Only the stretch of the listing below that runs from the line with "else l5_ones[:, :]" through the line with "- Hunk 1 adds" is to be printed, exactly and with both ends.

*** Excerpted records

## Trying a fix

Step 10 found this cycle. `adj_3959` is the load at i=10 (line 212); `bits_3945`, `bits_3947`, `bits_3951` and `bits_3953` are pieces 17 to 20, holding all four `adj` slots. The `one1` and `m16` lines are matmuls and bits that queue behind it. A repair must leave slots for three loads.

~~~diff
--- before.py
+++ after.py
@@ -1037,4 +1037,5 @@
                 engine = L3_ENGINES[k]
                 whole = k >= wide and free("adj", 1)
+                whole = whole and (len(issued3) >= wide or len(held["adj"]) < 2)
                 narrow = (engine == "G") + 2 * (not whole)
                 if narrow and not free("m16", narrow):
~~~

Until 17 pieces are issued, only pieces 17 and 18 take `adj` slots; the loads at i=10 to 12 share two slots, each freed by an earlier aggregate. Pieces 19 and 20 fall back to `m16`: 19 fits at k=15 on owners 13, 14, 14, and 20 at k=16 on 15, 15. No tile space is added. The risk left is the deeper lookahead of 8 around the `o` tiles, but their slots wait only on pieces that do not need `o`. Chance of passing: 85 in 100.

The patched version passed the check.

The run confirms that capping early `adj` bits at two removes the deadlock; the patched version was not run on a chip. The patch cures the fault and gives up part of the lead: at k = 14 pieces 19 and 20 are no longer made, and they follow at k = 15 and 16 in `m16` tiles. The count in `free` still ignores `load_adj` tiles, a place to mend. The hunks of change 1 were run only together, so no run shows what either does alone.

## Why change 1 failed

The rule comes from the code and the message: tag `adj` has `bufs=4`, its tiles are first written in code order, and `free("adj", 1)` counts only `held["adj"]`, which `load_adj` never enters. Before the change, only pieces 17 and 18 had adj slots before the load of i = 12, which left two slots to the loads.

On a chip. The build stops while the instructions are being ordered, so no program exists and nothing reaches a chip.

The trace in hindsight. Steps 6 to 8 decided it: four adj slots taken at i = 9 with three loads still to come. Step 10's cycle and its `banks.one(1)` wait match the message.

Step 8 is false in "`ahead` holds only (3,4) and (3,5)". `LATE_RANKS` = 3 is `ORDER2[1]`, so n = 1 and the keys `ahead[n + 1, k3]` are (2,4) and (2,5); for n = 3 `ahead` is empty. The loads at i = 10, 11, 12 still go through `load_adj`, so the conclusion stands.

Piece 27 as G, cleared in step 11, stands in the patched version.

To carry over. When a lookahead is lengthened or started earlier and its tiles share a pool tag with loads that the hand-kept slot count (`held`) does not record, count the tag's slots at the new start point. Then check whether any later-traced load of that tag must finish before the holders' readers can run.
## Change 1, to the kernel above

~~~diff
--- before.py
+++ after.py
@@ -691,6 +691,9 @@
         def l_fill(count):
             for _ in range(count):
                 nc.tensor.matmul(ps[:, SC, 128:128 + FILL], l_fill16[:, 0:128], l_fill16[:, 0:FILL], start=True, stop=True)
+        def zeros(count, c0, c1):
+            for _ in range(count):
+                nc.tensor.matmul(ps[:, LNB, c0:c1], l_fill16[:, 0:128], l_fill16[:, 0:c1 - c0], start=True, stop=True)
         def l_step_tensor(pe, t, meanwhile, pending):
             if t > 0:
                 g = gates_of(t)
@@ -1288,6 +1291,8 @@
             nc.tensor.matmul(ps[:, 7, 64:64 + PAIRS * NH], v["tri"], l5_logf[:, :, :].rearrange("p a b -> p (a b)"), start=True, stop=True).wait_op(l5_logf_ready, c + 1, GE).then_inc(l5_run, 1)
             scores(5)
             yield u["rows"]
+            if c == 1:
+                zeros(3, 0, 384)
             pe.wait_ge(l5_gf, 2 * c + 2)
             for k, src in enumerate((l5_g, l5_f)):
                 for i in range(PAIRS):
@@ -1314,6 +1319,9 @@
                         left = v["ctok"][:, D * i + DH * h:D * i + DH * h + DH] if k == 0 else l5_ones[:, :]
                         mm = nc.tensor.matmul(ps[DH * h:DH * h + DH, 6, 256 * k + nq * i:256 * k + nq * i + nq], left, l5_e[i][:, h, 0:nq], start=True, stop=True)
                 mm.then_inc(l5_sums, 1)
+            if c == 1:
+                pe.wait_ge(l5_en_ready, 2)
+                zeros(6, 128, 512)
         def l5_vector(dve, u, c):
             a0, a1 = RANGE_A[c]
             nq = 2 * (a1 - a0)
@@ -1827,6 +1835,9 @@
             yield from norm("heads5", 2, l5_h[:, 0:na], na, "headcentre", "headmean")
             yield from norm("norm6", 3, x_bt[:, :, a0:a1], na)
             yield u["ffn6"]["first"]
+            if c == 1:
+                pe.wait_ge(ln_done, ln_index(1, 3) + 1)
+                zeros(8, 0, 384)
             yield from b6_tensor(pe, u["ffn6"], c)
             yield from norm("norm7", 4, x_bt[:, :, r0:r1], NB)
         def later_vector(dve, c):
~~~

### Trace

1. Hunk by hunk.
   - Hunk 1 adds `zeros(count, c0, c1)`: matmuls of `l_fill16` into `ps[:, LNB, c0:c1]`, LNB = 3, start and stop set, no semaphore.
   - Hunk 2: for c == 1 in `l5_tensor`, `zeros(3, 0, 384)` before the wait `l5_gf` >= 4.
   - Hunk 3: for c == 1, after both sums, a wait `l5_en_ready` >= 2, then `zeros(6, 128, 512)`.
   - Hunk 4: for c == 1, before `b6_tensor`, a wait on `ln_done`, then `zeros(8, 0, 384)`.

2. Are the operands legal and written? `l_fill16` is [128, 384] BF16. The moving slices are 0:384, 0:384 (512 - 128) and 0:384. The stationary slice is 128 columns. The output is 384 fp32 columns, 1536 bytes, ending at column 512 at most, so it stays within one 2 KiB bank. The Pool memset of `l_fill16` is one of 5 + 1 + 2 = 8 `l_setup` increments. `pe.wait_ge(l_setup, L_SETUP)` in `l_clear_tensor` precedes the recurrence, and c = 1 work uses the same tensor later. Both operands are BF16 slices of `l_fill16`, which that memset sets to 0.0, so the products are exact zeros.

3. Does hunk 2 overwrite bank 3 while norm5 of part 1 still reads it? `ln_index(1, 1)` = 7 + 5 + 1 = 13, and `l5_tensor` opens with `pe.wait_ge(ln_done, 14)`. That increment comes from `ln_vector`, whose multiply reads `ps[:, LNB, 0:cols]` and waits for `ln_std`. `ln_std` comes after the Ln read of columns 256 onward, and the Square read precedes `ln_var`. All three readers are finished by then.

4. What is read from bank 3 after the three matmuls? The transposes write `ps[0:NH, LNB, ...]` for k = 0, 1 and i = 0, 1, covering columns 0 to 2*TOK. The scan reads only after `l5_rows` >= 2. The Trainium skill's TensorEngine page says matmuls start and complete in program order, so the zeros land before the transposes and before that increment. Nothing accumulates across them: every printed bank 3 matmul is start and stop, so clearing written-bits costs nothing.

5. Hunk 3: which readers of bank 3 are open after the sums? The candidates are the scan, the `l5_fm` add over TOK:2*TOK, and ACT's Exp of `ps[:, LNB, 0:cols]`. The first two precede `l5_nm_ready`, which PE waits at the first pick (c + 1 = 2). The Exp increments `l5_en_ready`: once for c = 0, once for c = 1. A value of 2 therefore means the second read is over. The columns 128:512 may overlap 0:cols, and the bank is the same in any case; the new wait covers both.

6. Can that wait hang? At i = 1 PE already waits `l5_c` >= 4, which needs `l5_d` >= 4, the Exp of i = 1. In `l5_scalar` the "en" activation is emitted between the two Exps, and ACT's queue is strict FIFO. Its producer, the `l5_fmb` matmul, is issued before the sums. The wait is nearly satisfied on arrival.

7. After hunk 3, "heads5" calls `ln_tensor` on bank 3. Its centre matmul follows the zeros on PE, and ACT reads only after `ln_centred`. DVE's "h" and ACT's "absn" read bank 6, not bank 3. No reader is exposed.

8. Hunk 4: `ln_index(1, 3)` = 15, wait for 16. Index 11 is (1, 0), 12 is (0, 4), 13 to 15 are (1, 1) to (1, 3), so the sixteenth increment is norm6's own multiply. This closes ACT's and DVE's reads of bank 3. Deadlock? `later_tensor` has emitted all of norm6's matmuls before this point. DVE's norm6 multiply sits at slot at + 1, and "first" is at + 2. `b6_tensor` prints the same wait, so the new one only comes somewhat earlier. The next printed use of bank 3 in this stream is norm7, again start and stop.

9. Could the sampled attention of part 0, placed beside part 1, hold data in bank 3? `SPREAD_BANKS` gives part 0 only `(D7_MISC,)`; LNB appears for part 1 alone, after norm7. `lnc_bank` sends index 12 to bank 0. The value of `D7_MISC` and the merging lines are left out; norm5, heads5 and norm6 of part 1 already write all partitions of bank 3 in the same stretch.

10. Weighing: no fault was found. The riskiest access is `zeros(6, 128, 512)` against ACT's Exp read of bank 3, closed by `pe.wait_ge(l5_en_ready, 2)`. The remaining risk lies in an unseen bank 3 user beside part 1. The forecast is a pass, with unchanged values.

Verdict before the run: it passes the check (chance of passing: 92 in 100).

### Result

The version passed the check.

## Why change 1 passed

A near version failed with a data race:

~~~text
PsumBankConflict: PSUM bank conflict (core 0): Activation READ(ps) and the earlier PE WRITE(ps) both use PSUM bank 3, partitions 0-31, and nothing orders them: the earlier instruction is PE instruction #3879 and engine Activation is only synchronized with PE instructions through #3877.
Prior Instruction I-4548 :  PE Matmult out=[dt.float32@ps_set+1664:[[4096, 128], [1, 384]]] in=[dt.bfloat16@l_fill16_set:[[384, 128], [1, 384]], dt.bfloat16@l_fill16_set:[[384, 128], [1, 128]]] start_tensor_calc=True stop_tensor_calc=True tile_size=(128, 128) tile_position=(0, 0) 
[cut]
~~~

******

• [Result below]:
                         left = v["ctok"][:, D * i + DH * h:D * i + DH * h + DH] if k == 0 else l5_ones[:, :]
                         mm = nc.tensor.matmul(ps[DH * h:DH * h + DH, 6, 256 * k + nq * i:256 * k + nq * i + nq], left, l5_e[i][:, h, 0:nq], start=True, stop=True)
                 mm.then_inc(l5_sums, 1)
+            if c == 1:
+                pe.wait_ge(l5_en_ready, 2)
+                zeros(6, 128, 512)
         def l5_vector(dve, u, c):
             a0, a1 = RANGE_A[c]
             nq = 2 * (a1 - a0)
@@ -1827,6 +1835,9 @@
             yield from norm("heads5", 2, l5_h[:, 0:na], na, "headcentre", "headmean")
             yield from norm("norm6", 3, x_bt[:, :, a0:a1], na)
             yield u["ffn6"]["first"]
+            if c == 1:
+                pe.wait_ge(ln_done, ln_index(1, 3) + 1)
+                zeros(8, 0, 384)
             yield from b6_tensor(pe, u["ffn6"], c)
             yield from norm("norm7", 4, x_bt[:, :, r0:r1], NB)
         def later_vector(dve, c):
~~~

### Trace

1. Hunk by hunk.
   - Hunk 1 adds `zeros(count, c0, c1)`: matmuls of `l_fill16` into `ps[:, LNB, c0:c1]`, LNB = 3, start and stop set, no semaphore.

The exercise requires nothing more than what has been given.